Matt Damon stars as Scott Thorson, Liberace's young lover in 'Behind the Candelabra'Add to Favorites |
The movie is based on Thorson's memoir, "Behind the Candelabra: My Life With Liberace," which he wrote shortly after Liberace's death. Though Thorson was only 16 when the relationship began, Damon obviously plays him a bit older -- though from the clips we saw, not by much. Perhaps the most jarring part of the film is Liberace's request that Thorson get plastic surgery to look more like Liberace himself. The real Thorson agreed to a nose job, a chin implant, and a complete restructuring of his cheekbones.
Though the film is obviously an extremely intimate, fraught retelling of a pivotal period in Thorson's life, Damon did not meet Thorson before playing him.
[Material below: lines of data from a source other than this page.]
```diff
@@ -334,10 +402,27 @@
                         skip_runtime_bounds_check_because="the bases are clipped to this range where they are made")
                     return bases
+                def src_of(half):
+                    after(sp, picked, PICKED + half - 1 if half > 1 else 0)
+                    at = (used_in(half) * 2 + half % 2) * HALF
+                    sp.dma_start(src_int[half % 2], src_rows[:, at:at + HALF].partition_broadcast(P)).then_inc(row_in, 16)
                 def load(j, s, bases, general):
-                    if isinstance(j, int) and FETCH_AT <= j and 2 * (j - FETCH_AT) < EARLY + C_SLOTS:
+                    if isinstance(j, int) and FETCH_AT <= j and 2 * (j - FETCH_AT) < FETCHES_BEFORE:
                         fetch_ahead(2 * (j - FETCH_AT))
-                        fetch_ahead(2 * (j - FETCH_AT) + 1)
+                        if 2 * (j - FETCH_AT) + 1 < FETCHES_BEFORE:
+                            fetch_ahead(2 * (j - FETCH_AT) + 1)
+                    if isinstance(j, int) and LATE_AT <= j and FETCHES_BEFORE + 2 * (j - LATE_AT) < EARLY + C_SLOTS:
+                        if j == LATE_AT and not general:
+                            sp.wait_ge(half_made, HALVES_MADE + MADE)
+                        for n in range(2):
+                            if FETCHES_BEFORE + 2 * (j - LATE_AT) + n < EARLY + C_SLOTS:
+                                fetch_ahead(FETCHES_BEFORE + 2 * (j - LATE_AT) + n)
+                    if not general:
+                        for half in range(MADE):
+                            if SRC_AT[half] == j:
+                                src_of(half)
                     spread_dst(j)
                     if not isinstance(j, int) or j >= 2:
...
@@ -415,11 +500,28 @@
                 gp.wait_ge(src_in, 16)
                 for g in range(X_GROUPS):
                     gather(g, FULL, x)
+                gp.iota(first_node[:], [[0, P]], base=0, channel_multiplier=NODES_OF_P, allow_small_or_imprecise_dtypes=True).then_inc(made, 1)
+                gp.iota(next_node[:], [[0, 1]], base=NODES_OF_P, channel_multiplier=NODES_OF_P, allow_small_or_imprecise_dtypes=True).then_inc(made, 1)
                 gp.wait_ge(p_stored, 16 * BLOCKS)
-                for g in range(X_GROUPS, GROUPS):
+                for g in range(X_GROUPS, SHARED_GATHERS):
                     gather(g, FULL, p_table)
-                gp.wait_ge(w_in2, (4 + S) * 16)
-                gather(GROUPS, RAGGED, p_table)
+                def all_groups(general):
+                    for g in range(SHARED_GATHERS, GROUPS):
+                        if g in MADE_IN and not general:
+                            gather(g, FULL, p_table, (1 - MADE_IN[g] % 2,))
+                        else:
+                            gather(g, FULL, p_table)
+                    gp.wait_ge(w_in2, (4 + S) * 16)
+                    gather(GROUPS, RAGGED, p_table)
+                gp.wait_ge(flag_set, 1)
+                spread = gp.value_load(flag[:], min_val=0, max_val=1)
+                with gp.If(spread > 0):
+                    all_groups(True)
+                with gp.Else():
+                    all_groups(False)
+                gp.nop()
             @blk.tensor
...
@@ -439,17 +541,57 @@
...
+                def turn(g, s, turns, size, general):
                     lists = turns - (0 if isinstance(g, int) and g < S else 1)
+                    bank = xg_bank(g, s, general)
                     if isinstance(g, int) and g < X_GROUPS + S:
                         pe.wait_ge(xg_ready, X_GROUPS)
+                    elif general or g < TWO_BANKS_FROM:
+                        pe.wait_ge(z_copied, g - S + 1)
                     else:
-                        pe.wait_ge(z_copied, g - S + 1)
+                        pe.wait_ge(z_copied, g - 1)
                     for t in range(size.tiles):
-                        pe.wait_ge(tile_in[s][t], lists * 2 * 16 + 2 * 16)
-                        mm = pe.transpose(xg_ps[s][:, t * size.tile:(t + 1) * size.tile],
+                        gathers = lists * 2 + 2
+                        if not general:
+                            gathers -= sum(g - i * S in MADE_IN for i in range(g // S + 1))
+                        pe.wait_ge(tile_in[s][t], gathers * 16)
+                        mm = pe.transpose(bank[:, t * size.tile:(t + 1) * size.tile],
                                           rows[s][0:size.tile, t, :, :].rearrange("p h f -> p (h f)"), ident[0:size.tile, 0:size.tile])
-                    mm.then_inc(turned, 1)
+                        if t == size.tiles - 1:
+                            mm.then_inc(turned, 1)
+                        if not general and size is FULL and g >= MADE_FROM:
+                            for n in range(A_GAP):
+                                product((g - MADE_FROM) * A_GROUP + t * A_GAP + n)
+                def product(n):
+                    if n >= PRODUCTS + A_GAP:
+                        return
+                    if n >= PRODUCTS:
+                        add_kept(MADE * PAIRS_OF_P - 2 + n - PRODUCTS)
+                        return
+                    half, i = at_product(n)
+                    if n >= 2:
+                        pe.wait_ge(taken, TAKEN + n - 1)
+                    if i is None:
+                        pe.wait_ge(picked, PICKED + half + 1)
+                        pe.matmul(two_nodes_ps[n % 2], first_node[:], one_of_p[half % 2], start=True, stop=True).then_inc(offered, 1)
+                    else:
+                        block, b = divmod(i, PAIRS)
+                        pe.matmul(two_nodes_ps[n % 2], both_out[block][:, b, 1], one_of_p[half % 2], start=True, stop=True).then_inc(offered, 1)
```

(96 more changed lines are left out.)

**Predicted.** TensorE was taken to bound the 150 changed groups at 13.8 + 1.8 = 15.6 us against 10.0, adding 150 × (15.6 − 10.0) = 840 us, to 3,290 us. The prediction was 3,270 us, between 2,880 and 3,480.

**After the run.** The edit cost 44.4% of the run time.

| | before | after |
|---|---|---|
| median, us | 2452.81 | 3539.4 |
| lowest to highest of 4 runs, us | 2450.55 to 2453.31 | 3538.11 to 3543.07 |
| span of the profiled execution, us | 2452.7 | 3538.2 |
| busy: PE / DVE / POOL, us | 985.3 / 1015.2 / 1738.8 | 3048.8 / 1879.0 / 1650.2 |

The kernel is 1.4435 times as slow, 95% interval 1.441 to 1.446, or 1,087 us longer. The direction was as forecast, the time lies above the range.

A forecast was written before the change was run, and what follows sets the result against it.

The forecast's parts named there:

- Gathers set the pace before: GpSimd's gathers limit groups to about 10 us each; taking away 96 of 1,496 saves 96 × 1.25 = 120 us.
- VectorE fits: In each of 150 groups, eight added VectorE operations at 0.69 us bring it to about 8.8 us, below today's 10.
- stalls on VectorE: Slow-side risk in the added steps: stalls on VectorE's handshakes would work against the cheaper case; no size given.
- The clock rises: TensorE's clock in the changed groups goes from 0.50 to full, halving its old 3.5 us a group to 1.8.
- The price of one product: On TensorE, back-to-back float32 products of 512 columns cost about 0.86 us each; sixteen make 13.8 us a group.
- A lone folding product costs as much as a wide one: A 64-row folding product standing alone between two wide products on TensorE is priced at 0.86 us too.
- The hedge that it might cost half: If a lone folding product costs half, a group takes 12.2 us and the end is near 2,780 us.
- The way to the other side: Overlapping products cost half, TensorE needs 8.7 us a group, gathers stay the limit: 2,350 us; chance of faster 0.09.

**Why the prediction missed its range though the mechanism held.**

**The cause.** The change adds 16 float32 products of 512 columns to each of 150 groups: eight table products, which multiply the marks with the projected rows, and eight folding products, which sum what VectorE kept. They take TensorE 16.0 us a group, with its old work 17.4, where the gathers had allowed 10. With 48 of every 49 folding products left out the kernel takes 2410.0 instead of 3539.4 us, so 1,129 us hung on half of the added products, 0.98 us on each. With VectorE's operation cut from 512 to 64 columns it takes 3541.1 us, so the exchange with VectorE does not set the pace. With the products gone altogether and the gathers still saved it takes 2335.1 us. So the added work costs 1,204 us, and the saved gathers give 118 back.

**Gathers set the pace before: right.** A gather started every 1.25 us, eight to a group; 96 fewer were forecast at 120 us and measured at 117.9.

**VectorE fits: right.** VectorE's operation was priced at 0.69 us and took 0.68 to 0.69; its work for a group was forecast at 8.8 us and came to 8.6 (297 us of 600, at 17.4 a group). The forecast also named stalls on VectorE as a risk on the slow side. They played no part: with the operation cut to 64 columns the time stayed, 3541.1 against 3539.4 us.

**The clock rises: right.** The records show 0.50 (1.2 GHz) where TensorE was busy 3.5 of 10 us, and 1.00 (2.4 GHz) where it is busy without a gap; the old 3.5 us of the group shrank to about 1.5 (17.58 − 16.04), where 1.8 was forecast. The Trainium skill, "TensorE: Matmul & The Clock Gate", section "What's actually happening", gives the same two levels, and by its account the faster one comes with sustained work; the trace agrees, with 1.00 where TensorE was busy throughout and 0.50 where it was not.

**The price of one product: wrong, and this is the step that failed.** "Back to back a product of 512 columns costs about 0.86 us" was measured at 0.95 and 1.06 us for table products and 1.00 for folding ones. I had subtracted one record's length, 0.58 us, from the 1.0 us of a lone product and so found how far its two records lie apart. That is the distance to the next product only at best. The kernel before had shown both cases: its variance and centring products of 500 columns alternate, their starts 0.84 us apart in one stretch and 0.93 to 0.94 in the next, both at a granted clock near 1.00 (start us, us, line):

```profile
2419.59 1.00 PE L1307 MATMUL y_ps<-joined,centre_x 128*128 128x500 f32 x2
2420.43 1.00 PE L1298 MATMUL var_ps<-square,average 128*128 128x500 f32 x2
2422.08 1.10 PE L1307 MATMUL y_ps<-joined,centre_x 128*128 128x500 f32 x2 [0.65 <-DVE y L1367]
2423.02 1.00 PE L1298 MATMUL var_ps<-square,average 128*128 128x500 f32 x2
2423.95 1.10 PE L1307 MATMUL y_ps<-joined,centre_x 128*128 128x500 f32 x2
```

"Matt didn't talk to Scott Thorson," says Weintraub, who was a close acquaintance of Liberace's during his life. "I did all the conversations with Scott. He had no involvement in the making of the film whatsoever [except for the book]."
Thorson has yet to give the movie his stamp of approval. "He has not seen it," Weintraub confirms. "I've talked to him. I have not been able to reach him in the past 9 or 10 weeks. I've tried to reach him a number of times [to fact check]. He hasn't been well. I have no idea where he is at the present moment."
Still, Damon made sure Thorson's influence is felt. "He really was taken with the glamour of this lifestyle," Damon says. "Even when writing the book he talked about how impressed he was and how exciting it was to be involved in the glamour."
That impacted his decisions as an actor -- and as a clotheshorse. "I've always been somebody who goes into the wardrobe fitting and I try to get out as fast as I can... I just kind of can't be bothered with it, but... I probably spent more time in the wardrobe fittings on this thing than I have in the previous 15 projects. Days and days and days, and I really enjoyed it."
Though their lifestyle was wild, for Damon, Thorson and Liberace's story isn't about spectacle, but about a powerful, genuine love. "There are aspects of their relationships that were absurd, but for me it just pointed out that there are aspects of all of our lives that are absurd," he says. "They're just not absurd to us because it's our lives."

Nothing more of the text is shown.